Details can be found at: "Arquivo Souza Costa, CPDOC-FGV, pasta indexada como SC1934.03.15" in the Brazilian Archives.
Just mentioning that putting that search key into Google will point you to a 2020 PhD Thesis on Brazilian military shipbuilding, named "Construir navios é preciso, desistir não é preciso: a construção naval militar brasileira nas décadas de 1930 e 1940" ('Building ships is needed, giving up isn't needed: Brazilian military shipbuilding in the 1930s and 1940s'), which should give you plenty of information on that topic, as it is a 429-page thesis; it will take a while to fully digest the information. As for the folder itself, one will have to run through some hooops with the National Archive to get to it.
Read the relevant pages today. BTW, the "pasta indexada como SC1934.03.15" is a folder with many(some 600) documents of the Brazilian Finance Ministry regarding how to fund those ships.

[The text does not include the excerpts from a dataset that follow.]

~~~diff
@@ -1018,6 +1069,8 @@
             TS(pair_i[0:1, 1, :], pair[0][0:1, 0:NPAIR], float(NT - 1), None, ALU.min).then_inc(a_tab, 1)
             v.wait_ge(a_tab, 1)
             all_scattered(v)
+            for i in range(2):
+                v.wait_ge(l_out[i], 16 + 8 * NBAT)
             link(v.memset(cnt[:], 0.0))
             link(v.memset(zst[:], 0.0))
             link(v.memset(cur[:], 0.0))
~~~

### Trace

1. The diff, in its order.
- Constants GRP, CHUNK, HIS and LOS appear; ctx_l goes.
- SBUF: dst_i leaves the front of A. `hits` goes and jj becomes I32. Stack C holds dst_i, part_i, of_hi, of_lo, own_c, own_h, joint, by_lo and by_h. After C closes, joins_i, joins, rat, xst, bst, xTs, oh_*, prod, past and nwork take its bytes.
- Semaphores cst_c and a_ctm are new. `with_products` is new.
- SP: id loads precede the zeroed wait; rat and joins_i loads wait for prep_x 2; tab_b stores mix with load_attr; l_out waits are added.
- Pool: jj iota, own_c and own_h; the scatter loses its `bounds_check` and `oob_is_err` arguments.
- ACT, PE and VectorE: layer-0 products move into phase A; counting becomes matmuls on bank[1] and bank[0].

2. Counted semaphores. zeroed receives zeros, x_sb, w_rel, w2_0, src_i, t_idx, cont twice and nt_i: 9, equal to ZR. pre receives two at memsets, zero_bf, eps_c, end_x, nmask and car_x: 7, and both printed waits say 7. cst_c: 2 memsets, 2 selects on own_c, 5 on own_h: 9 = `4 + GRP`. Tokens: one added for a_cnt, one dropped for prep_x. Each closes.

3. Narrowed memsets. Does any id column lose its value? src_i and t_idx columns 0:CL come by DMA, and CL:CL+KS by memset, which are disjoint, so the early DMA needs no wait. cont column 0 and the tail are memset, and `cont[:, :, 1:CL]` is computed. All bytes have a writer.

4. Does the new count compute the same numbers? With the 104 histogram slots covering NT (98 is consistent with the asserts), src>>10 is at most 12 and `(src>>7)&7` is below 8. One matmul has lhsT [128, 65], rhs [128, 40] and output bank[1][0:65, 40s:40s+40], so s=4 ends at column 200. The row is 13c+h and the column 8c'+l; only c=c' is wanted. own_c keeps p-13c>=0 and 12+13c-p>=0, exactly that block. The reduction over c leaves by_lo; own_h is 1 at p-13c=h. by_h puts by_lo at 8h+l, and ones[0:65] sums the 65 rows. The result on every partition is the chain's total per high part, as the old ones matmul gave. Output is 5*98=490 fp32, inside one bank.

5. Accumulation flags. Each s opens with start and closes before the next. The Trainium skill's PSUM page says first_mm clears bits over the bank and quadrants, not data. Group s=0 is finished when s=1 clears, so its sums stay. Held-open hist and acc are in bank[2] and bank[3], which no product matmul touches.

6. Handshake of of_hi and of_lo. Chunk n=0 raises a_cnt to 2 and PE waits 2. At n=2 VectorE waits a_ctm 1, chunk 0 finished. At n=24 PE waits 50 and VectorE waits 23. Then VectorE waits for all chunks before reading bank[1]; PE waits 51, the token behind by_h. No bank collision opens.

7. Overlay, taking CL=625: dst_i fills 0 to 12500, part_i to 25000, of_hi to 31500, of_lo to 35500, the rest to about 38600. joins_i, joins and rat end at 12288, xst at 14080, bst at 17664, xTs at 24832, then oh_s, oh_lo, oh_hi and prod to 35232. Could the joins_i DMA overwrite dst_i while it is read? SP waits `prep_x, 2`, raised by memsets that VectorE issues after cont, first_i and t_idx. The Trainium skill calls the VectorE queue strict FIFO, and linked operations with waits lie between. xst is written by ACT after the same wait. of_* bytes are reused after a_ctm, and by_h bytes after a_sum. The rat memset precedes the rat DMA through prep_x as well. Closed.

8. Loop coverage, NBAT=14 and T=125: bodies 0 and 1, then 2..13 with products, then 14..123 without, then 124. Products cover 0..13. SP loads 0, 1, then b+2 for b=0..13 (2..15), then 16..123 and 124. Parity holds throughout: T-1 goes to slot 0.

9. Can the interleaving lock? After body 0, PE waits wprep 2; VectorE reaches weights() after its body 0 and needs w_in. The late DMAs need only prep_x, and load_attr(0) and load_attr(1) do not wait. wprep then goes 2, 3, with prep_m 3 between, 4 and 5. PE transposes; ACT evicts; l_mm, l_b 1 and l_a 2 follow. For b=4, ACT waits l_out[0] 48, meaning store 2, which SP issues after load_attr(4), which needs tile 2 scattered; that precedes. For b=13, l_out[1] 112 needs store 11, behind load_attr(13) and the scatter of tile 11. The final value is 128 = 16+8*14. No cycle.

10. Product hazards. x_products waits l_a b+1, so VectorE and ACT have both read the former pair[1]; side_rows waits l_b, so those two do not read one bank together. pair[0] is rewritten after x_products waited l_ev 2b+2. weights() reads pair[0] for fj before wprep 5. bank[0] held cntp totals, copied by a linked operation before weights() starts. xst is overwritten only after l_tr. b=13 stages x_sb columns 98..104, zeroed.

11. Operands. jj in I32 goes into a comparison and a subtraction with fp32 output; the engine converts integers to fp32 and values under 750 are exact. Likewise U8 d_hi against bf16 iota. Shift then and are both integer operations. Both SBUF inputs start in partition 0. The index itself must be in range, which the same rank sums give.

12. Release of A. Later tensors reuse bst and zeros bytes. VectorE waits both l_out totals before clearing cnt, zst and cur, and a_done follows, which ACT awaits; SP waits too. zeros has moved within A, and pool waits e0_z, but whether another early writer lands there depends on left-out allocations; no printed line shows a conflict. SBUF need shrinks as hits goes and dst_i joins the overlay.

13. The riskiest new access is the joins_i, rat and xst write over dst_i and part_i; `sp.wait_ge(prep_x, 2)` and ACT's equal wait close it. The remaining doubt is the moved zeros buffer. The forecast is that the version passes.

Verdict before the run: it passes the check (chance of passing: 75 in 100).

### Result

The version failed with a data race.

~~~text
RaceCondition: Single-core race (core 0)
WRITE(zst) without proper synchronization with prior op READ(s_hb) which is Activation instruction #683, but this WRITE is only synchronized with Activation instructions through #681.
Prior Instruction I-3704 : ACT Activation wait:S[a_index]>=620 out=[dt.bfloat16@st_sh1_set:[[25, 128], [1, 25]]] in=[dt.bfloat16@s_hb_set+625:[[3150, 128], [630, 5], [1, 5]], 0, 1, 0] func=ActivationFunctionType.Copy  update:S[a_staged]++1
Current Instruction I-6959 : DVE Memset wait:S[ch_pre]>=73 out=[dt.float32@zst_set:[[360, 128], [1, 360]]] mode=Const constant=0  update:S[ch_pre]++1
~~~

Some more details on the 1932 Plan:
- Cruisers, as stated before, were supposed to displace 8,500 T and have 6 *-inch guns;
- Destroyers were as stated by COLDOWN;
- 4 of the submarines were to displace around 900 T and have 8 torpedo tubes and a 4-inch gun, while the other 2 were to displace up to 800 T and carry 42 mines(as well as lighter armament than the other submarines);
- Brazil negotiated the purchase of ships with Great Britain, the USA and Italy, mainly;
- The Italians wanted to receive money(pounds sterling, I assume), instead of doing something like the Aski Mark scheme the Germans did when dealing with Brazil, so Brazil only bought submarines from them;
- US negotiations started with Brazil trying to get
Omaha-class cruisers(the thesis says 'up to 10 cruisers of the class', so Brazil was going for the whole class - wonder how they would crew them). That plan didn't go through, for many reasons, including the fact the US Navy decided to keep them in service. Roosevelt offered, as compensation, the lease of 6
Wickes/
Clemson-class DDs; when that plan became public, it faced opposition from the US Congress, Argentina and Britain;
- As a result(as already widely-known), Brazil bought the plans for
Mahan-class DDs, to be built in Brazil, and 6 British H-class DDs. Many in the Brazilian Navy thought building a simpler design(like the H-class being built in the UK) would be more suited for construction in Brazil, something that(with the acquisition of the Brazilian destroyers by the British) would lead to the A-class DDs that would later be built.